Australian banking majors face a step lift in capital strain following recent policy changes and decades of high loan volumes to fund home buying that contributed to a surge in house prices, Jarden said in a late Monday note.
During the last 30 years, AU$2.4 billion of credit was directed to fund home buying, more than double the AU$1.1 billion extended to productive uses in business, according to the note.
Home loan risk weights started at 50% in the 1990s, troughed at 14% in 2014, and are now averaging roughly 23%, Jarden said. ANZ Group (ASX:ANZ, NZE:ANZ) has a home loan risk weight of 24%, Commonwealth Bank of Australia (ASX:CBA) 22%, National Australia Bank (ASX:NAB) 26%, and Westpac Banking (ASX:WBC, NZE:WBC) at 20%.
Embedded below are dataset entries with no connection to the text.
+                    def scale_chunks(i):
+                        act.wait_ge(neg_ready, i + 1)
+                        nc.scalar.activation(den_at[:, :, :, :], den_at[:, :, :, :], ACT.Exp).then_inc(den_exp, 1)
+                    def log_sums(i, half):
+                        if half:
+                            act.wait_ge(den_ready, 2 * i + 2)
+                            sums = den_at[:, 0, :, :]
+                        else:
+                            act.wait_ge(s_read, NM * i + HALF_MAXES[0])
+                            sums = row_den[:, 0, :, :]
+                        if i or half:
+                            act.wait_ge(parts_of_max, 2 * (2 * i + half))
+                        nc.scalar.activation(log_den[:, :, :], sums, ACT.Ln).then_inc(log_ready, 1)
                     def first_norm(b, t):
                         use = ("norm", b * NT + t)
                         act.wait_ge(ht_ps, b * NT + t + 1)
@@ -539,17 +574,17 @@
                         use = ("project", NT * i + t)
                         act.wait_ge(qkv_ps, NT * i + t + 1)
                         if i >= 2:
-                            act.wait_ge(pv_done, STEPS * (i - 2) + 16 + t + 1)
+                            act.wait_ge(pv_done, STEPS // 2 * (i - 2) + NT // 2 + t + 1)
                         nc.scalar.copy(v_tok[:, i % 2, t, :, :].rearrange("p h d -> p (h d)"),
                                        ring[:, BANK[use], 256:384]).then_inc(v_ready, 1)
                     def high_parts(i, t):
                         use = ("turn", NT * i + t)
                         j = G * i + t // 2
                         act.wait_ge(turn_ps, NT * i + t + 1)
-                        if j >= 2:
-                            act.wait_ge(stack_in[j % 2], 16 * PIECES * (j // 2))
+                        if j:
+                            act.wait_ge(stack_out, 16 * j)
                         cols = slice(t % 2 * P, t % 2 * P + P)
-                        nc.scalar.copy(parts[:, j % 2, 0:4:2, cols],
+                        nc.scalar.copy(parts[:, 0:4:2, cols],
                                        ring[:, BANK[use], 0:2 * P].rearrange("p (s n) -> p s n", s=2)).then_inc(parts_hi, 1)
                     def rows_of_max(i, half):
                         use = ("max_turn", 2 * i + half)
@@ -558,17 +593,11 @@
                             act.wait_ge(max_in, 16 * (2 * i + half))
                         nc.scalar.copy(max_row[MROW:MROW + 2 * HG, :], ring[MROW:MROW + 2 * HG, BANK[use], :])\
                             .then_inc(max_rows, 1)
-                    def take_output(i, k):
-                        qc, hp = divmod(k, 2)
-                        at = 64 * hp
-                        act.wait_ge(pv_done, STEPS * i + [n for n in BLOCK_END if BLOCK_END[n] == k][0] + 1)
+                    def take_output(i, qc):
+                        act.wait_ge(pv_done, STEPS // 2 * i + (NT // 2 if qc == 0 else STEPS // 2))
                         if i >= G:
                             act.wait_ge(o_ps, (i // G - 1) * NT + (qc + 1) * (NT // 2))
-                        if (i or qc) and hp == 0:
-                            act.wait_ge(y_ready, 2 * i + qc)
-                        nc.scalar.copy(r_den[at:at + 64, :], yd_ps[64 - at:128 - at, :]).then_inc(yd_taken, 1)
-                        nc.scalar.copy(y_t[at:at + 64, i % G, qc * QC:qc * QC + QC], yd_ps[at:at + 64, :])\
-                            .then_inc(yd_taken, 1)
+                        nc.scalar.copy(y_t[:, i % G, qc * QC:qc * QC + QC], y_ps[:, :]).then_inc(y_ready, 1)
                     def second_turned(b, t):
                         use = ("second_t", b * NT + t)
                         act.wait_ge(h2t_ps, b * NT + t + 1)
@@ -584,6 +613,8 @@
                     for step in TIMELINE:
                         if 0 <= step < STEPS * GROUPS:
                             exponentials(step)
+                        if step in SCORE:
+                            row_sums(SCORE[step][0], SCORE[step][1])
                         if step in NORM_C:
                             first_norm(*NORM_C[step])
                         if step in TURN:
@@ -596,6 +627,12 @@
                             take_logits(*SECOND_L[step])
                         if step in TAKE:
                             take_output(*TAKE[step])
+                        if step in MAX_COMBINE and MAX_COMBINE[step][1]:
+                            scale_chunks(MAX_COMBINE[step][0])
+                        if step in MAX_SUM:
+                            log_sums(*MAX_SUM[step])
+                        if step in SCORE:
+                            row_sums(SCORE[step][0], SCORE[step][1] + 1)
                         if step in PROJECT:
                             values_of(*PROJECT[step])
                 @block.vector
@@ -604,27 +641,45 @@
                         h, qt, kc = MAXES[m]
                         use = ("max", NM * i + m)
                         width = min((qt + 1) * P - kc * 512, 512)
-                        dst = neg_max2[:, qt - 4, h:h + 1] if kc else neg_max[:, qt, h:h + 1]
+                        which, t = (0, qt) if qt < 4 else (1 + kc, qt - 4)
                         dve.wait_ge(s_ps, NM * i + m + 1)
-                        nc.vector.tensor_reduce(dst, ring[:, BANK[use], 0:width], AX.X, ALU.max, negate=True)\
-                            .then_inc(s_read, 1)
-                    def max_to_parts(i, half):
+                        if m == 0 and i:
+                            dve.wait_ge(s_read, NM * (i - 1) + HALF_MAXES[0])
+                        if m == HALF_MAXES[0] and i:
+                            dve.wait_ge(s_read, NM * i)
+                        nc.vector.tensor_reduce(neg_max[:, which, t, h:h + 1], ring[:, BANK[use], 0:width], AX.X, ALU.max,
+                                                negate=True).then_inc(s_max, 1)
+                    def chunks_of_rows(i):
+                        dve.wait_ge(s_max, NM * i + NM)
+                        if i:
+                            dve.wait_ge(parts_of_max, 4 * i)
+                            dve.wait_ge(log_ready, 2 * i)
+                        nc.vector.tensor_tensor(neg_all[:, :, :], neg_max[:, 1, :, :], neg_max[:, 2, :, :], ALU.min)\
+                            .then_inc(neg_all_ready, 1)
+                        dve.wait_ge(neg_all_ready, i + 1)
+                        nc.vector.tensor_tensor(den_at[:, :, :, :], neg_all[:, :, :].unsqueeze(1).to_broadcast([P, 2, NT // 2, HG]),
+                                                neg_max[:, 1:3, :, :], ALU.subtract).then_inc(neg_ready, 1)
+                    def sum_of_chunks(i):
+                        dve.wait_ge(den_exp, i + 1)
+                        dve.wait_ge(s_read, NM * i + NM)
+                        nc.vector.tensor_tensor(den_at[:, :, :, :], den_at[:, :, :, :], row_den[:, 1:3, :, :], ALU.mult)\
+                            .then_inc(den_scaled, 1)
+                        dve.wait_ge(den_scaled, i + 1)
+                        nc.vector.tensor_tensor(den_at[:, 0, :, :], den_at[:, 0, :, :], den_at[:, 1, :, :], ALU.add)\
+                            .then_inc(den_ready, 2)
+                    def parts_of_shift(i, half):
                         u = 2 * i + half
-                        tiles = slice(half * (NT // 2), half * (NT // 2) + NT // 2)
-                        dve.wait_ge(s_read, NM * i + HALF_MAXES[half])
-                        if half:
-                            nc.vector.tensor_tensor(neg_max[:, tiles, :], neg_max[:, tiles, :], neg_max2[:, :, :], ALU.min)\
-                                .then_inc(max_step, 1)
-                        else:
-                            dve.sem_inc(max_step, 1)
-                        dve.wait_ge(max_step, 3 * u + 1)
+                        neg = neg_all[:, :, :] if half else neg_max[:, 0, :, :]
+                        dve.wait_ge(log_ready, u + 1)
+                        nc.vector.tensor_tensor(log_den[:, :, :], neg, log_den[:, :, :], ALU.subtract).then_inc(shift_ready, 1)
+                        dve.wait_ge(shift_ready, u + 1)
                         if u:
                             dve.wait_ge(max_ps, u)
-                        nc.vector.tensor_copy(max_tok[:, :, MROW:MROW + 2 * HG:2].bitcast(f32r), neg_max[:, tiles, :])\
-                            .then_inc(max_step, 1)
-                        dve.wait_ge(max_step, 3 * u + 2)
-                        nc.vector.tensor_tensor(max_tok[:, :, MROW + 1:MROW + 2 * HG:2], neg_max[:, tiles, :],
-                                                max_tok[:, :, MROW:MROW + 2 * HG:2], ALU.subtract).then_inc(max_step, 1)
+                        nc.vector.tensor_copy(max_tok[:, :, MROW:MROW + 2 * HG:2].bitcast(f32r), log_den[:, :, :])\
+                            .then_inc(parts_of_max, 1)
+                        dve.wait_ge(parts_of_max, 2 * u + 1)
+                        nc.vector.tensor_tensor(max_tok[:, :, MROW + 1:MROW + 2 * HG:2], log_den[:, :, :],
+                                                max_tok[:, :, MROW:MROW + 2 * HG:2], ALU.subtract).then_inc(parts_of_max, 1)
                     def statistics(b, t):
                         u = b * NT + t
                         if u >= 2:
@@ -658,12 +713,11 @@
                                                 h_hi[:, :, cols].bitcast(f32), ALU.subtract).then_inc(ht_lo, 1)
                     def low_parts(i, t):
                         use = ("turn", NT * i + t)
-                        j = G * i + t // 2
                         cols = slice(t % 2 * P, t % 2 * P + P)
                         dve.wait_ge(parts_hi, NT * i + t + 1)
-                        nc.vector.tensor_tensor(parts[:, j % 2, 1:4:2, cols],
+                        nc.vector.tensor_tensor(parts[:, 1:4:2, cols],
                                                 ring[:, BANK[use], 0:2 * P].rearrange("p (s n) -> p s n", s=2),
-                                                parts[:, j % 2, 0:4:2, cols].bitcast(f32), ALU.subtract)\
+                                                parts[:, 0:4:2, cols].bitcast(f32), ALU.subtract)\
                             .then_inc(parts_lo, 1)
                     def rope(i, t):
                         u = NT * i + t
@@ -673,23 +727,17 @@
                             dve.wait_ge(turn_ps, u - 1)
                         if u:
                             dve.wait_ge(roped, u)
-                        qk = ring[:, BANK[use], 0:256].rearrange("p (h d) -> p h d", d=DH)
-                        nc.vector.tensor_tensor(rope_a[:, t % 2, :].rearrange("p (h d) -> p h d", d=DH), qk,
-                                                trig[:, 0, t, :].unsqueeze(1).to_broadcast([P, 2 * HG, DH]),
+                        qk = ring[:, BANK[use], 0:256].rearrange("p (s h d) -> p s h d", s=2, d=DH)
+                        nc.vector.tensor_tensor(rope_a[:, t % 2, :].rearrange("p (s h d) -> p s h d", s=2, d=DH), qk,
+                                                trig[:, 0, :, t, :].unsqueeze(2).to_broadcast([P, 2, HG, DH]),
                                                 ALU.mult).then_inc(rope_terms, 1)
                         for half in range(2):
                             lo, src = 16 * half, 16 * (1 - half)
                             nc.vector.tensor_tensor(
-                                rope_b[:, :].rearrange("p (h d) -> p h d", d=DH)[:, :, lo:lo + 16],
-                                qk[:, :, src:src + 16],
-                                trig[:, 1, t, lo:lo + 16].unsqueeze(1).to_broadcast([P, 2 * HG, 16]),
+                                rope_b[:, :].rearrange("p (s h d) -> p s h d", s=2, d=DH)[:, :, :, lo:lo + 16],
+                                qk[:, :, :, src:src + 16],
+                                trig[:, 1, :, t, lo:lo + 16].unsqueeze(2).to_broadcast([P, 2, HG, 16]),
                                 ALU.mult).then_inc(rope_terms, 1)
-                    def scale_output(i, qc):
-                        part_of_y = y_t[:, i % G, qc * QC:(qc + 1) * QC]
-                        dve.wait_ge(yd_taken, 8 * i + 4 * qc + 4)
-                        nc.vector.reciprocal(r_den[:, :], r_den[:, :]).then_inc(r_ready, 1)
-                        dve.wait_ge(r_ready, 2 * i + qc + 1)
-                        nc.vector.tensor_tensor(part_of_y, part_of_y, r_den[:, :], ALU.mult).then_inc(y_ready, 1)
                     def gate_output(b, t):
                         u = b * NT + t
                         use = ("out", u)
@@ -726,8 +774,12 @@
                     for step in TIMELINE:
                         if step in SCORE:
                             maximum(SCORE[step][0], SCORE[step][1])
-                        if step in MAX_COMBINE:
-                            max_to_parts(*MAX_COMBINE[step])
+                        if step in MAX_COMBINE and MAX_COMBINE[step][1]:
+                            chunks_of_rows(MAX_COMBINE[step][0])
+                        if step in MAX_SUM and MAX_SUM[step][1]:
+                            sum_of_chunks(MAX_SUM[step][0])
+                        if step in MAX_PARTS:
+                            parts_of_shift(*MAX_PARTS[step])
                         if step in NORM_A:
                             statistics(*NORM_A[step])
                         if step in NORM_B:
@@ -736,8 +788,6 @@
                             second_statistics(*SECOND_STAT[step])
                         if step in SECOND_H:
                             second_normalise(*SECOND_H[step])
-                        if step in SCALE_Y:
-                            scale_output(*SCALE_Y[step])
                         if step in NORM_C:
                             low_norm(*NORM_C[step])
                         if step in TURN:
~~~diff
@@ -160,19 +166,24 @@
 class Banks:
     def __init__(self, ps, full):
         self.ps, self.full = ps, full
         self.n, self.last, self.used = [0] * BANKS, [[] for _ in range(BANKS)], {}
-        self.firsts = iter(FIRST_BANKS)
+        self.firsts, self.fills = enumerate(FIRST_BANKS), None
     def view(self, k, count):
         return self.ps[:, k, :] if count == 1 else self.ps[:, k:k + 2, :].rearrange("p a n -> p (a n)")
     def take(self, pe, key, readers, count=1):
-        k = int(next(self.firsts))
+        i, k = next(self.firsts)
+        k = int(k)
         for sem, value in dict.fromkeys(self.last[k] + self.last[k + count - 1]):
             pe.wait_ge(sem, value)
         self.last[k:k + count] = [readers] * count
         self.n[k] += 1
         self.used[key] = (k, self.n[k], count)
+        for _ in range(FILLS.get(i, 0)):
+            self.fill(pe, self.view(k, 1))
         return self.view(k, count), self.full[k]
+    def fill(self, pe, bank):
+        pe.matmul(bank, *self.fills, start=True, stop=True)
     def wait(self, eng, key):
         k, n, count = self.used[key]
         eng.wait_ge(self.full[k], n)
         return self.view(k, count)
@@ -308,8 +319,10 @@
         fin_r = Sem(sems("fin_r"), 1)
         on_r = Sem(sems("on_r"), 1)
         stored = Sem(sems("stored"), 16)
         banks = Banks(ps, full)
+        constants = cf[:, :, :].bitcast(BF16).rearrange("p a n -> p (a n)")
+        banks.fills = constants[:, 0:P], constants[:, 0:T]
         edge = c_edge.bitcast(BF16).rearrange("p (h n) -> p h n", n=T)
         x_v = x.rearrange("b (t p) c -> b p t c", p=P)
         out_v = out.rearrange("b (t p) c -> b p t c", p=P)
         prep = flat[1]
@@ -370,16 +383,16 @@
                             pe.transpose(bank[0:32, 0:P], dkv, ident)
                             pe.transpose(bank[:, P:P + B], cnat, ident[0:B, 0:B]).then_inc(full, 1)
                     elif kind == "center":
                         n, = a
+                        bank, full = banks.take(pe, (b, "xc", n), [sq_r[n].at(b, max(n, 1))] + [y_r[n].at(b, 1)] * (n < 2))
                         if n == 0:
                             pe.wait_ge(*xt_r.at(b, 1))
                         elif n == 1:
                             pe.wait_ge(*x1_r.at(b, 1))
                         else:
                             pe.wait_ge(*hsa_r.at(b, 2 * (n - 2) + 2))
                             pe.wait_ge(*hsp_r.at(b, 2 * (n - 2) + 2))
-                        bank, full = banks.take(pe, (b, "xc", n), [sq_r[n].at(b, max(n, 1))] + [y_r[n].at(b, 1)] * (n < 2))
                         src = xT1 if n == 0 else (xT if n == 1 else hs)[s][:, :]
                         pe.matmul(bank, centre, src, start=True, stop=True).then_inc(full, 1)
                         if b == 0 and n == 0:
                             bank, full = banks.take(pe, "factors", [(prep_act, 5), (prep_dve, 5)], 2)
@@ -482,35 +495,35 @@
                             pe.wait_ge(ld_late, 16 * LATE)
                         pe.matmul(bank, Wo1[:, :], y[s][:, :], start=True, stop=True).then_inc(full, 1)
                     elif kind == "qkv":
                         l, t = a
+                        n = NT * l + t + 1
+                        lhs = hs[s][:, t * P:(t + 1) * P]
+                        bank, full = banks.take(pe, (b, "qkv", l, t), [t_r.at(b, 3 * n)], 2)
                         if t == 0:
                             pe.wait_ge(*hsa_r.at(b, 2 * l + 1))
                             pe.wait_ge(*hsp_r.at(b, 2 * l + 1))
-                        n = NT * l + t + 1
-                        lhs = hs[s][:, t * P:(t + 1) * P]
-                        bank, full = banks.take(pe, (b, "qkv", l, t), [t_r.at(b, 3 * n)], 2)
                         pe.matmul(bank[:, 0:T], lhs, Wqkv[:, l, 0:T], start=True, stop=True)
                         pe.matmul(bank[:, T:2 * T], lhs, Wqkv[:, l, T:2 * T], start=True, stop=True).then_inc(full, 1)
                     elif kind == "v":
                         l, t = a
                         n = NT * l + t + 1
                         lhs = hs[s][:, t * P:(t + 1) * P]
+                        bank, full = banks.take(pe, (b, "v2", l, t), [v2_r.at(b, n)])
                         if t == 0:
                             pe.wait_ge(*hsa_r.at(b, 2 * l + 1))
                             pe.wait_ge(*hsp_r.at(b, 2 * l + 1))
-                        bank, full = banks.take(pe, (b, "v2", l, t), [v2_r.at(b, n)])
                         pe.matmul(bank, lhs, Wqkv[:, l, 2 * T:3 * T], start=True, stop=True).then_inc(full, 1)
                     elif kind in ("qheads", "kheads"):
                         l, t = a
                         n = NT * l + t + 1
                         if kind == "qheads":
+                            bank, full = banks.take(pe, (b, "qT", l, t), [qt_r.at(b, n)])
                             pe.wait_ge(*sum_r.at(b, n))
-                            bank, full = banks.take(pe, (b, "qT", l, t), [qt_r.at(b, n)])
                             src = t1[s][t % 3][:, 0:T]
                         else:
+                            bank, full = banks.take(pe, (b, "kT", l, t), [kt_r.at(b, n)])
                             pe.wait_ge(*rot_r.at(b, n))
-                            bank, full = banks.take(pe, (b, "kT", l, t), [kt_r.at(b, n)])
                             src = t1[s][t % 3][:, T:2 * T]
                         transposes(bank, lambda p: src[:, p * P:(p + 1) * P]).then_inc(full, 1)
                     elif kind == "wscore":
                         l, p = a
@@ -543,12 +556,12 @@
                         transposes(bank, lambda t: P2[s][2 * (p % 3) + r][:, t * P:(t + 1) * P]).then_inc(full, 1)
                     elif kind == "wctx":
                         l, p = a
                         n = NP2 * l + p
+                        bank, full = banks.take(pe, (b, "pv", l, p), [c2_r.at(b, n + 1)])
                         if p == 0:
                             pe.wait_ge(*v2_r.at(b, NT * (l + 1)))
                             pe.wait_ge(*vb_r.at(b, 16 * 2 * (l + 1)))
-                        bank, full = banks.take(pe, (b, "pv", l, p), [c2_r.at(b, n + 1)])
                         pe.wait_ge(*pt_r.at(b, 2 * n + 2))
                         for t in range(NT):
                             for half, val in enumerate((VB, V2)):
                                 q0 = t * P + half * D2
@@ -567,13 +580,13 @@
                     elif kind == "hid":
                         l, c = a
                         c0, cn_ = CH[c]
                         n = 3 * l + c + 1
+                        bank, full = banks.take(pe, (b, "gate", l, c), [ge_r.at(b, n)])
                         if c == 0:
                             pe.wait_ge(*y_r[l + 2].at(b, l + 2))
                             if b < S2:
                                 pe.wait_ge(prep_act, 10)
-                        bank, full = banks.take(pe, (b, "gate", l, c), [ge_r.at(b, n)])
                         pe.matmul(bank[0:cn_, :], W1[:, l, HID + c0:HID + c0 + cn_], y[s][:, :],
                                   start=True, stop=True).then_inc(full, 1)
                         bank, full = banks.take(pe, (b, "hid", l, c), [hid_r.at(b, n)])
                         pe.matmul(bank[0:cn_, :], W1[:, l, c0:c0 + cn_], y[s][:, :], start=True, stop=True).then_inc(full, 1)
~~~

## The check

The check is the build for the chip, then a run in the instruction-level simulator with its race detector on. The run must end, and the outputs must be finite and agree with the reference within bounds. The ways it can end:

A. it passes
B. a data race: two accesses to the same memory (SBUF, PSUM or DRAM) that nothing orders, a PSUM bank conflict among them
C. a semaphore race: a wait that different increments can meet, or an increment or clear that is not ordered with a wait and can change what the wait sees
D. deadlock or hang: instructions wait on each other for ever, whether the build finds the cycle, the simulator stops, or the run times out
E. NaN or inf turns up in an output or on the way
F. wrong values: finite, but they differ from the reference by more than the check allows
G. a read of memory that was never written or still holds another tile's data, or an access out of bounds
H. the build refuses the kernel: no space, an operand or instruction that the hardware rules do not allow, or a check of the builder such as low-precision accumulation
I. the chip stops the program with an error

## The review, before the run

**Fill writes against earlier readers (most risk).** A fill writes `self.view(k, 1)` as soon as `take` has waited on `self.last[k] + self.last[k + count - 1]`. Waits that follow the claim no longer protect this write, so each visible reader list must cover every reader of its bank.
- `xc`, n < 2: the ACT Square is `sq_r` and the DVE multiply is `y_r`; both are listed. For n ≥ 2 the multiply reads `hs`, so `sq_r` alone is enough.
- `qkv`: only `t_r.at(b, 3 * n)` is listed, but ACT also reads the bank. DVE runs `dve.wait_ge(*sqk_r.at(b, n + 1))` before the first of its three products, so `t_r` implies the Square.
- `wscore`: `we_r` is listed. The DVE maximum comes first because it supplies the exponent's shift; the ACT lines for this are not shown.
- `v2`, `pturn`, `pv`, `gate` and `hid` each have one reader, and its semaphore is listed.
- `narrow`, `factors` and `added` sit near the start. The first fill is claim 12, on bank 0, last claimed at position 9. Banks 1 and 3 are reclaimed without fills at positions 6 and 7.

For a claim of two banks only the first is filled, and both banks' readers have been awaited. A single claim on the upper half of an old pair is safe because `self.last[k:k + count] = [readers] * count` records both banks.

"We see a change in mix of required macro capital allocation," the equity research firm said in relation to banks supporting productive investments instead of relying on housing loans. It also questioned whether the banks' dividend payout ratios are too high, as the policies were implemented when home loan growth regularly exceeded corporate lending growth.
Jarden believes major bank share prices remain expensive even after some retracing, and are not priced for any negative regime change.
It maintained an overweight rating and Au$35.50 price target on ANZ, while keeping a sell rating on the other three banks. Commonwealth Bank's price target remains at AU$90, National Australia Bank's at AU$29, and Westpac's at AU$31.